- Location of Sherman, Maine
- Coordinates: 45°53′20″N 68°22′32″W﻿ / ﻿45.88889°N 68.37556°W
- Country: United States
- State: Maine
- County: Aroostook
- Villages: Sherman Sherman Mills Woodbridge Corner

Area
- • Total: 40.53 sq mi (104.97 km^{2})
- • Land: 40.04 sq mi (103.70 km^{2})
- • Water: 0.49 sq mi (1.27 km^{2})
- Elevation: 630 ft (190 m)

Population (2020)
- • Total: 815
- • Density: 20/sq mi (7.9/km^{2})
- Time zone: UTC-5 (Eastern (EST))
- • Summer (DST): UTC-4 (EDT)
- ZIP Code: 04776
- Area code: 207
- FIPS code: 23-67790
- GNIS feature ID: 582723

= Sherman, Maine =

Town in Maine, United States

Sherman is a town in Aroostook County, Maine, United States. The population was 815 at the 2020 census.

==Geography==
According to the United States Census Bureau, the town has a total area of 40.53 sqmi, of which 40.04 sqmi is land and 0.49 sqmi is water.

==Demographics==

Historical population
| Census | Pop. | Note | %± |
| 1850 | 194 |  | — |
| 1870 | 701 |  | — |
| 1880 | 798 |  | 13.8% |
| 1890 | 909 |  | 13.9% |
| 1900 | 980 |  | 7.8% |
| 1910 | 1,053 |  | 7.4% |
| 1920 | 1,134 |  | 7.7% |
| 1930 | 1,027 |  | −9.4% |
| 1940 | 1,058 |  | 3.0% |
| 1950 | 1,029 |  | −2.7% |
| 1960 | 1,034 |  | 0.5% |
| 1970 | 949 |  | −8.2% |
| 1980 | 1,021 |  | 7.6% |
| 1990 | 1,027 |  | 0.6% |
| 2000 | 937 |  | −8.8% |
| 2010 | 848 |  | −9.5% |
| 2020 | 815 |  | −3.9% |
U.S. Decennial Census

===2010 census===
As of the census of 2010, there were 848 people, 363 households, and 247 families living in the town. The population density was 21.2 PD/sqmi. There were 452 housing units at an average density of 11.3 /sqmi.
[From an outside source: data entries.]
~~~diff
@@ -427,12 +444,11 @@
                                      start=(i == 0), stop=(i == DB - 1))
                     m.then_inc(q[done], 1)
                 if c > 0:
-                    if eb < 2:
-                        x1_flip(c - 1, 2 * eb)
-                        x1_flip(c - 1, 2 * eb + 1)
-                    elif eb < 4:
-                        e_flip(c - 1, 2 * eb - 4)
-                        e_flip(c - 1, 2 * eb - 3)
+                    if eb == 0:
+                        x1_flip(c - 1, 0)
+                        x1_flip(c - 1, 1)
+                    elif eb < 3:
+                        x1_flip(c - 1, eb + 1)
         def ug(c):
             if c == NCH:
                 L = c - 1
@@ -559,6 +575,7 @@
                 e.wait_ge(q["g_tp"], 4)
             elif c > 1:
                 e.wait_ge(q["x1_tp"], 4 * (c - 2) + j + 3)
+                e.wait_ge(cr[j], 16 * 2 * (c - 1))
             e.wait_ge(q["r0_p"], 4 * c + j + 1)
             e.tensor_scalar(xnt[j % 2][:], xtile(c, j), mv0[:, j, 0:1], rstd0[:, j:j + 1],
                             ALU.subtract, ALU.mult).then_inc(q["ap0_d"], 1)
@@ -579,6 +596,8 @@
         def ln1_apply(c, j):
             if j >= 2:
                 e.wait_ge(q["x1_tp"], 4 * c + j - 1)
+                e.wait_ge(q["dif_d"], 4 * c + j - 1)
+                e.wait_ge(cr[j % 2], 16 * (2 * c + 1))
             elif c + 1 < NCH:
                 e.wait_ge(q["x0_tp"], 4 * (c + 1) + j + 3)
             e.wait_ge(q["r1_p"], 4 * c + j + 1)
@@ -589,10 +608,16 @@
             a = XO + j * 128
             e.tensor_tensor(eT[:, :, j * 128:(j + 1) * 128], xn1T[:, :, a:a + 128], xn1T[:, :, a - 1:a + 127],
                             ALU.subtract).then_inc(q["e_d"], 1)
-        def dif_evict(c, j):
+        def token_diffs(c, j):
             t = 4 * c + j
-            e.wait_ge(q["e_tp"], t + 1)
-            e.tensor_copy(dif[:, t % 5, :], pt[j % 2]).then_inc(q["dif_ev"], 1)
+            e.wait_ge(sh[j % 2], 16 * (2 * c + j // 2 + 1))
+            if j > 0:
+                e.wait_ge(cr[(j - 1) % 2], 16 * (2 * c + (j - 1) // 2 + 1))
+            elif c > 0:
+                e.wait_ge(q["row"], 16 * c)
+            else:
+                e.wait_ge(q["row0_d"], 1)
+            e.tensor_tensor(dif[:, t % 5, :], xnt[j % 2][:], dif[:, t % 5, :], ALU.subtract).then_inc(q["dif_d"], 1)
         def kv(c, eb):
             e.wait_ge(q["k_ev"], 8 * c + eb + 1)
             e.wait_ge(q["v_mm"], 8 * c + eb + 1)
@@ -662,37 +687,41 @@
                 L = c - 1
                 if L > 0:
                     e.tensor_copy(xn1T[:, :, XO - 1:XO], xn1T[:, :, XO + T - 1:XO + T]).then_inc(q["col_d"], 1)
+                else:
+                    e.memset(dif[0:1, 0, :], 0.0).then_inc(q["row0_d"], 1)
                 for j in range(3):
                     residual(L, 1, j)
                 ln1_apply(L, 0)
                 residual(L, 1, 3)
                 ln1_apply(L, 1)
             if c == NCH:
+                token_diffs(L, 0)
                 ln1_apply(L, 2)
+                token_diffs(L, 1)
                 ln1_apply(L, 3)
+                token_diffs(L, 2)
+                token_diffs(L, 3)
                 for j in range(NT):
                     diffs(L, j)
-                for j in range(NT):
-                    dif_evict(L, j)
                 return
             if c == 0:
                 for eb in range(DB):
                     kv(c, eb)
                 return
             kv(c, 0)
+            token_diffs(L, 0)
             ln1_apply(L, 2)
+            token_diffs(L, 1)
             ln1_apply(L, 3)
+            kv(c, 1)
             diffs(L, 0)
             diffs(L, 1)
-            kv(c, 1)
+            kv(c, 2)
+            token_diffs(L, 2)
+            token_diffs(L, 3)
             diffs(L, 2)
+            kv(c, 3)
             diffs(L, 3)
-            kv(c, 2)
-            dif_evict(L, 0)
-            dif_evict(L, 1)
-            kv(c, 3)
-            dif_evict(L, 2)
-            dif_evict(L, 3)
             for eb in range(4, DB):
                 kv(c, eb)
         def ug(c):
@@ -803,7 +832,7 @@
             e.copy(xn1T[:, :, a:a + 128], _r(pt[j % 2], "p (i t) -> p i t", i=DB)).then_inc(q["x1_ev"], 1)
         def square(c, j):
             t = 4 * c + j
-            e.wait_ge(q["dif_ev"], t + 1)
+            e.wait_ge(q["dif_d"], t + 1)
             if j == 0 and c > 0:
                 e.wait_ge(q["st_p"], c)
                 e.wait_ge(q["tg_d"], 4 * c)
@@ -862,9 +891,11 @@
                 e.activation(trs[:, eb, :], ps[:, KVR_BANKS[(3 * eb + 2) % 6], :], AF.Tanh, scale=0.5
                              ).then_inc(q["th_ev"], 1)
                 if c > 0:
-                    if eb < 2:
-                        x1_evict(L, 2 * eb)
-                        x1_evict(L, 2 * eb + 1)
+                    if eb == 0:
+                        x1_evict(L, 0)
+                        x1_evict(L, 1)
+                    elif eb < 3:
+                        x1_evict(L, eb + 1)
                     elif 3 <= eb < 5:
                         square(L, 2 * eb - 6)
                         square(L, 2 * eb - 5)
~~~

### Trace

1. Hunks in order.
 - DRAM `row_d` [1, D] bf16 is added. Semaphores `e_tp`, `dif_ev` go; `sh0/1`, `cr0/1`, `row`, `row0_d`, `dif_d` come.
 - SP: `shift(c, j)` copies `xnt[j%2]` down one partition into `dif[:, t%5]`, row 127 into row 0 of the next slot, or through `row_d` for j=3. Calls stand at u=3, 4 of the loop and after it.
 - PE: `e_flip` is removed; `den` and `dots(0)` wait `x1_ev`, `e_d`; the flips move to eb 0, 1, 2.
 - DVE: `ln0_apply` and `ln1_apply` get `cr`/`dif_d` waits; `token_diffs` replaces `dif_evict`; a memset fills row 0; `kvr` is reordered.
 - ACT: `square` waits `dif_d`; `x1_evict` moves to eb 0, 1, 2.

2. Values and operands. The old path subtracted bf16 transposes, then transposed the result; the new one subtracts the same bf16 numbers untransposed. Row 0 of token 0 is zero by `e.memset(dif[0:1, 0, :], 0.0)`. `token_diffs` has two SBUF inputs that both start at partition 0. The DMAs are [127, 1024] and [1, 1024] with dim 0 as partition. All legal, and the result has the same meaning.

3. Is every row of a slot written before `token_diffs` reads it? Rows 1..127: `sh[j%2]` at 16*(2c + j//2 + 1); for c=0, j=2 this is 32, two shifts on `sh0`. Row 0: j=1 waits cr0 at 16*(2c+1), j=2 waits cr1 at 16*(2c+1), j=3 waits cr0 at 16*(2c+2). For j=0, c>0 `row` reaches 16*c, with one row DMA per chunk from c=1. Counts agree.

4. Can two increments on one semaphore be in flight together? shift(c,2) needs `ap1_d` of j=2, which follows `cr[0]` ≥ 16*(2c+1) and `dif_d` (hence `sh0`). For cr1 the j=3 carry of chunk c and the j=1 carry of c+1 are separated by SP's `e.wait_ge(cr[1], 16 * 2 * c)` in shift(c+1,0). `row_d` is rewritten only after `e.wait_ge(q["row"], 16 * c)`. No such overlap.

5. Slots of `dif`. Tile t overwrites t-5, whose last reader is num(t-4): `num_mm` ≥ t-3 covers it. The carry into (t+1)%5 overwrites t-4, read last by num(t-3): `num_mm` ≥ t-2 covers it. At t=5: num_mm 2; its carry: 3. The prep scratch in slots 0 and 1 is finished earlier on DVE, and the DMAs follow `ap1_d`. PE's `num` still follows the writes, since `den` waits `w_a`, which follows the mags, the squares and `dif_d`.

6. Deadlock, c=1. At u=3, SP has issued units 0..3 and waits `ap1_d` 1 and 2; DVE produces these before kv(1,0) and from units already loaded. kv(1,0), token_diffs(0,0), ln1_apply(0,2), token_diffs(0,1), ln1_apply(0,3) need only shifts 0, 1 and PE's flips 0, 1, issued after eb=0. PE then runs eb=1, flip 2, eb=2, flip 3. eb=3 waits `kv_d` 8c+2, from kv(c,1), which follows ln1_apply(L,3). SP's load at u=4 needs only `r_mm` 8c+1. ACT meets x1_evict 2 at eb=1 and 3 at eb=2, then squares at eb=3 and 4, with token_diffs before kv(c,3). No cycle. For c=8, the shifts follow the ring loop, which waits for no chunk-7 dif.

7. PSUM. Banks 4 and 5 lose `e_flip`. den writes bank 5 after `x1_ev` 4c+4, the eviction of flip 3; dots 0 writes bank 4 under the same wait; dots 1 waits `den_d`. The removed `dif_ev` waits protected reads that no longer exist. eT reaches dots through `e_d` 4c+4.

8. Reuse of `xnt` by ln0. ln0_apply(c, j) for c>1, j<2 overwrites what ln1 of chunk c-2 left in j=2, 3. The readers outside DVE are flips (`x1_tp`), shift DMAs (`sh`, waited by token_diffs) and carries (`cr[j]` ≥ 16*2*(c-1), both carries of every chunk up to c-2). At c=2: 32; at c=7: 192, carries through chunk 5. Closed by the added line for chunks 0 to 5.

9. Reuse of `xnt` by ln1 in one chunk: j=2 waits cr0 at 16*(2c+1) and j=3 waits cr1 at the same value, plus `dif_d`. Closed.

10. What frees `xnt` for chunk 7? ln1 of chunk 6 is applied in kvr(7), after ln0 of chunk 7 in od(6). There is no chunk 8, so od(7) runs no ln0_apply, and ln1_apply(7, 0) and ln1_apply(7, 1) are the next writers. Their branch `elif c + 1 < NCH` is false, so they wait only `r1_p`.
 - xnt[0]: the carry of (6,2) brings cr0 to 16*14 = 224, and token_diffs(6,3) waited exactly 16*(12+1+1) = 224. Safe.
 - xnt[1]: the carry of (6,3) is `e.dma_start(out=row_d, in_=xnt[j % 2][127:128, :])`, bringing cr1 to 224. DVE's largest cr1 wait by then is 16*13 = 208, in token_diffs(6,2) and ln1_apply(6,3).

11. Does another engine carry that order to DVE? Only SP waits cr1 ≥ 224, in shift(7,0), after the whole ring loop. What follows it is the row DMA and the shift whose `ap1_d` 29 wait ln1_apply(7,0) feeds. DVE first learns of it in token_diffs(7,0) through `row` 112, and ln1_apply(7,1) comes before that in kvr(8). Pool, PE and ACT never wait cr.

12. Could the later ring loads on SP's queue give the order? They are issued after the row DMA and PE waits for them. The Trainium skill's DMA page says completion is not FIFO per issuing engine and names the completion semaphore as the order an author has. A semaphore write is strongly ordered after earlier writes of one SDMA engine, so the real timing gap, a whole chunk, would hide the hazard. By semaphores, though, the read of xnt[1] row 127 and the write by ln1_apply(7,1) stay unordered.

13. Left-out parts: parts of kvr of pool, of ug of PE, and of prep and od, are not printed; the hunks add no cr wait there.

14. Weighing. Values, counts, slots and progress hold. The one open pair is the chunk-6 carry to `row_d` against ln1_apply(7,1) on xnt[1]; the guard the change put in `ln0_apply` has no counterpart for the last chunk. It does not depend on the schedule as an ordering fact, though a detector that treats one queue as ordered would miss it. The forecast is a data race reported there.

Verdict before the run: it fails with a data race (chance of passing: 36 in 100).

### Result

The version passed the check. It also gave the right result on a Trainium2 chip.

The racial makeup of the town was 97.9% White, 1.2% Native American, and 0.9% from two or more races.

There were 363 households, of which 22.9% had children under the age of 18 living with them, 55.1% were married couples living together, 8.5% had a female householder with no husband present, 4.4% had a male householder with no wife present, and 32.0% were non-families. 26.2% of all households were made up of individuals, and 11.8% had someone living alone who was 65 years of age or older. The average household size was 2.34 and the average family size was 2.77.
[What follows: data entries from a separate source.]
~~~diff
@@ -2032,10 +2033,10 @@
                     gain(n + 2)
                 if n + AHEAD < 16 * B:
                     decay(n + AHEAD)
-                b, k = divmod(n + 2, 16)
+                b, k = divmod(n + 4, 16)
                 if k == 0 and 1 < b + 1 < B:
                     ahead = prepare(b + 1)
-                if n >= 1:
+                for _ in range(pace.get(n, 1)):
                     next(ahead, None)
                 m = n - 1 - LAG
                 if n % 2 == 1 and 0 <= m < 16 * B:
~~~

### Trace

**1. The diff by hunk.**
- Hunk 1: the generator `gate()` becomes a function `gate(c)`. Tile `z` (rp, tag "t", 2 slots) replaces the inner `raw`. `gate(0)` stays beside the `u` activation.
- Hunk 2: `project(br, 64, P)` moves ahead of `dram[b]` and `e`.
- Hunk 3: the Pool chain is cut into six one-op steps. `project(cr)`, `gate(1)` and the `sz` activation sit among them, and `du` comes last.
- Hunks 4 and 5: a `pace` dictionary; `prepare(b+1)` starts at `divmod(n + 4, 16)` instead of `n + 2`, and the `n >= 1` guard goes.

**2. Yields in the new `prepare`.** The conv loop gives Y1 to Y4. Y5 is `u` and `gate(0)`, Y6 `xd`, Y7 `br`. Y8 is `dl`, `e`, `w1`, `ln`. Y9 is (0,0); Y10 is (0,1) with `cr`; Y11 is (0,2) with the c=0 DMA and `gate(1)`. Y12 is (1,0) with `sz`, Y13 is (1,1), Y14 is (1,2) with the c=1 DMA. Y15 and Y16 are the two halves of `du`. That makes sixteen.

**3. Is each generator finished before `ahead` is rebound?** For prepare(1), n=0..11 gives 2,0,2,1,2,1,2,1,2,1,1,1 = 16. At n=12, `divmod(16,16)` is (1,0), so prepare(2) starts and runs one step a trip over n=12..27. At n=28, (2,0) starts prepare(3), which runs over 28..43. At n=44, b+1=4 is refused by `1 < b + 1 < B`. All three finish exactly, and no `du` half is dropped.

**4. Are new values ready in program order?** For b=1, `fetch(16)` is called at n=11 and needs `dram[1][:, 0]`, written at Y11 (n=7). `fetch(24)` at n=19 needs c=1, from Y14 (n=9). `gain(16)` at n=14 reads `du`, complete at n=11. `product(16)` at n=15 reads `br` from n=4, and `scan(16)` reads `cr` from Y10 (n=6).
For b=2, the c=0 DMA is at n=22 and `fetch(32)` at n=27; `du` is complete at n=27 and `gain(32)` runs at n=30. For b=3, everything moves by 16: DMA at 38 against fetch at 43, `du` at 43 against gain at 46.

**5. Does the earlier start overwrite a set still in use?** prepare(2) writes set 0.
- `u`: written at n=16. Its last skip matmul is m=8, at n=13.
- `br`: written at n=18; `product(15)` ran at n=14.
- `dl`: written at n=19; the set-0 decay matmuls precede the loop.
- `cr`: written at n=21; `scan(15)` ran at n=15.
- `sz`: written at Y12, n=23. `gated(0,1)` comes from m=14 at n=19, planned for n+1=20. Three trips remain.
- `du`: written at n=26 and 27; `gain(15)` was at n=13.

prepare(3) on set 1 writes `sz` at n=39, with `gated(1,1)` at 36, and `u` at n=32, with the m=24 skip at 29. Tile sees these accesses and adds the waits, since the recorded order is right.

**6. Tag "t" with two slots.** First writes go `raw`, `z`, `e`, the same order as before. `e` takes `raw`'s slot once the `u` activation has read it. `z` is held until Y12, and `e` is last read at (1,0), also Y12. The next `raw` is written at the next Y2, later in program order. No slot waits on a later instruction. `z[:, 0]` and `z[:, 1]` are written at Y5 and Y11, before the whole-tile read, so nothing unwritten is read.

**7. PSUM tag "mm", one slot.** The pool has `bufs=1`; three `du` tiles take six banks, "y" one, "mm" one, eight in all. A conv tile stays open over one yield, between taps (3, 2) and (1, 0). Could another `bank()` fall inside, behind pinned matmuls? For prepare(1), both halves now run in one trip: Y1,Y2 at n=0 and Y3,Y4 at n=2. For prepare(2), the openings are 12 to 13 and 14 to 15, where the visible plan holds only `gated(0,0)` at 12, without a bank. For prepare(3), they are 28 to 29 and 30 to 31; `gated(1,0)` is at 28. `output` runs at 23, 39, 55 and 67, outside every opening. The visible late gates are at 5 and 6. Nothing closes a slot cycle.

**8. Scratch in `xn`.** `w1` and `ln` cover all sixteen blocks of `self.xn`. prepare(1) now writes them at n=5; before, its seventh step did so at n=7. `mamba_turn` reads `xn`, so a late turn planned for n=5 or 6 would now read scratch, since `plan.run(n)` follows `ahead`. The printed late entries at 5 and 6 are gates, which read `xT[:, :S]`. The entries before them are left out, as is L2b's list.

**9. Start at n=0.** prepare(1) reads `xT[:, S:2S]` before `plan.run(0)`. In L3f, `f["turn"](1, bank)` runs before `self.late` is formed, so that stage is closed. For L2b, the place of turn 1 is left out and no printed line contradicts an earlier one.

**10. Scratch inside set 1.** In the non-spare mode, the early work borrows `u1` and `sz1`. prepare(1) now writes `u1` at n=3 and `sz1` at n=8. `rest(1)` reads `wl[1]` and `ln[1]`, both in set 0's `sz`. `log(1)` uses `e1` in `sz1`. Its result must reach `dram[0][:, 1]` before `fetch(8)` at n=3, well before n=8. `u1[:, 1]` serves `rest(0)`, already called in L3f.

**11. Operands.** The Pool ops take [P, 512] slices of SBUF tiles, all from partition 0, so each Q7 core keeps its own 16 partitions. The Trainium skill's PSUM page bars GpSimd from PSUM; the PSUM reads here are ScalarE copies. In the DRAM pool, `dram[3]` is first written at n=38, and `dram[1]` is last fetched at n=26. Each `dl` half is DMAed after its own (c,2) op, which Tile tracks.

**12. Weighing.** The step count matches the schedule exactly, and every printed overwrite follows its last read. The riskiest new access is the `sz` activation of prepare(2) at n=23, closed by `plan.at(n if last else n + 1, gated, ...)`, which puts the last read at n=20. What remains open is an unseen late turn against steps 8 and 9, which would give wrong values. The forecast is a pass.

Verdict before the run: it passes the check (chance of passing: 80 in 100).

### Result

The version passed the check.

The median age in the town was 48.8 years. 19% of residents were under the age of 18; 5% were between the ages of 18 and 24; 21.4% were from 25 to 44; 35.4% were from 45 to 64; and 19.2% were 65 years of age or older. The gender makeup of the town was 50.0% male and 50.0% female.

===2000 census===
As of the census of 2000, there were 458 people, 374 households, and 289 families living in the town. The population density was 23.2 people per square mile (9.0/km^{2}). There were 449 housing units at an average density of 11.1 per square mile (4.3/km^{2}). The racial makeup of the town was 97.87% White, 0.32% African American, 0.75% Native American, 0.21% from other races, and 0.85% from two or more races. Hispanic or Latino of any race were 0.21% of the population.
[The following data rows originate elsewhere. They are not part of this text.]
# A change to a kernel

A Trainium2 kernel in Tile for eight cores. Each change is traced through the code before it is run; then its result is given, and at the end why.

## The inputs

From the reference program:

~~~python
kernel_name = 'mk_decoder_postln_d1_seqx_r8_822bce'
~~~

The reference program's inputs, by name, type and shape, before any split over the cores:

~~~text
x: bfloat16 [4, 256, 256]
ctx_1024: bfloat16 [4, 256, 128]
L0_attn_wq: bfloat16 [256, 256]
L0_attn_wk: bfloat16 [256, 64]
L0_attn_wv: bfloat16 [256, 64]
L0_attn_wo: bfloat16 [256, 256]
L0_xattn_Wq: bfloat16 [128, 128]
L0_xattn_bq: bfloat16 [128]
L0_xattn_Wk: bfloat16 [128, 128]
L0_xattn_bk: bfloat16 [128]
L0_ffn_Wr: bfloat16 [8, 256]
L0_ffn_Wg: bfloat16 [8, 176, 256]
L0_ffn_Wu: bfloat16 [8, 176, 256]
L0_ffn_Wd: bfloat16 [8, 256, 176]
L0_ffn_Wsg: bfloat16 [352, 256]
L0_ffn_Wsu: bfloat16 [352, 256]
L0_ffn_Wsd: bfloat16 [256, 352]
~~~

There were 374 households, out of which 31.3% had children under the age of 18 living with them, 68.7% were married couples living together, 5.9% had a female householder with no husband present, and 22.5% were non-families. 20.3% of all households were made up of individuals, and 11.2% had someone living alone who was 65 years of age or older. The average household size was 2.51 and the average family size was 2.84.

In the town, the age distribution of the population was: 23.4% under the age of 18, 5.2% from 18 to 24, 25.3% from 25 to 44, 28.9% from 45 to 64, and 17.2% who were 65 years of age or older. The median age was 42 years. For every 100 females, there were 100.6 males. For every 100 females age 18 and over, there were 94.1 males.

The median income for a household in the town was $27,574, and the median income for a family was $32,500. Males had a median income of $34,821 versus $20,694 for females. The per capita income for the town was $14,524. About 11.2% of families and 13.5% of the population were below the poverty line, including 16.3% of those under age 18 and 14.2% of those age 65 or over.